Franco Mallia, Gianluca Masi, and Roger Wilcox first spotted 
the pencil-thin appendage in CCD images they'd taken on 
November 11th with a 0.36-meter reflector at Las Campanas 
Observatory, Chile. The tail independently turned up in CCD 
frames taken less than a day later by Juan Lacruz in La Canada, 
Spain. No one yet knows what caused the tail to form (two other 
asteroids-turned-comets, 107P/Wilson-Harrington and 
133P/Elst-Pizarro, have been discovered in recent decades). 
But observers are certain it wasn't there when Rob McNaught 
first recorded the asteroid, designated 2004 TU12, using a 
0.5-meter Schmidt telescope at Australia's Siding Spring 
Observatory.

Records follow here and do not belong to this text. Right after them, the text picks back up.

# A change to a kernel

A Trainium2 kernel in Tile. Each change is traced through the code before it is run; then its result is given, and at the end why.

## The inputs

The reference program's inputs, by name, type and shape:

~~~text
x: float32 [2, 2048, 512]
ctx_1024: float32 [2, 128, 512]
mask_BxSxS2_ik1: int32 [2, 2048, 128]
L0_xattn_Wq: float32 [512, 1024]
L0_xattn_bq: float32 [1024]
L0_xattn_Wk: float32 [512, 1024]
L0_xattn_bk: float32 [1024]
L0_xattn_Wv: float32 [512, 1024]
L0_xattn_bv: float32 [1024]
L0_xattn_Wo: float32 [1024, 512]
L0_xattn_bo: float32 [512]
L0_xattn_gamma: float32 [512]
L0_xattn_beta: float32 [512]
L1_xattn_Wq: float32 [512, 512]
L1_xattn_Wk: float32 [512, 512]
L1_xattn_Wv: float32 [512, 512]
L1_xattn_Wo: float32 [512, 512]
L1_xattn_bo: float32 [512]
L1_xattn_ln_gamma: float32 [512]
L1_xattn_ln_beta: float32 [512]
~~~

A preliminary orbit issued by the Minor Planet 
Center puts Comet Siding Spring (now officially P/2004 TU12) 
between the orbits of Earth and Mars, near the perihelion of a 
looping, 5.3-year-long track. At 14th magnitude, it's too 
faint to be seen visually in small telescopes.

For more details about Comet Siding Spring, including a 
time-lapse image sequence, see Masi's Web site: 

http://www.bellatrixobservatory.org/neo.html.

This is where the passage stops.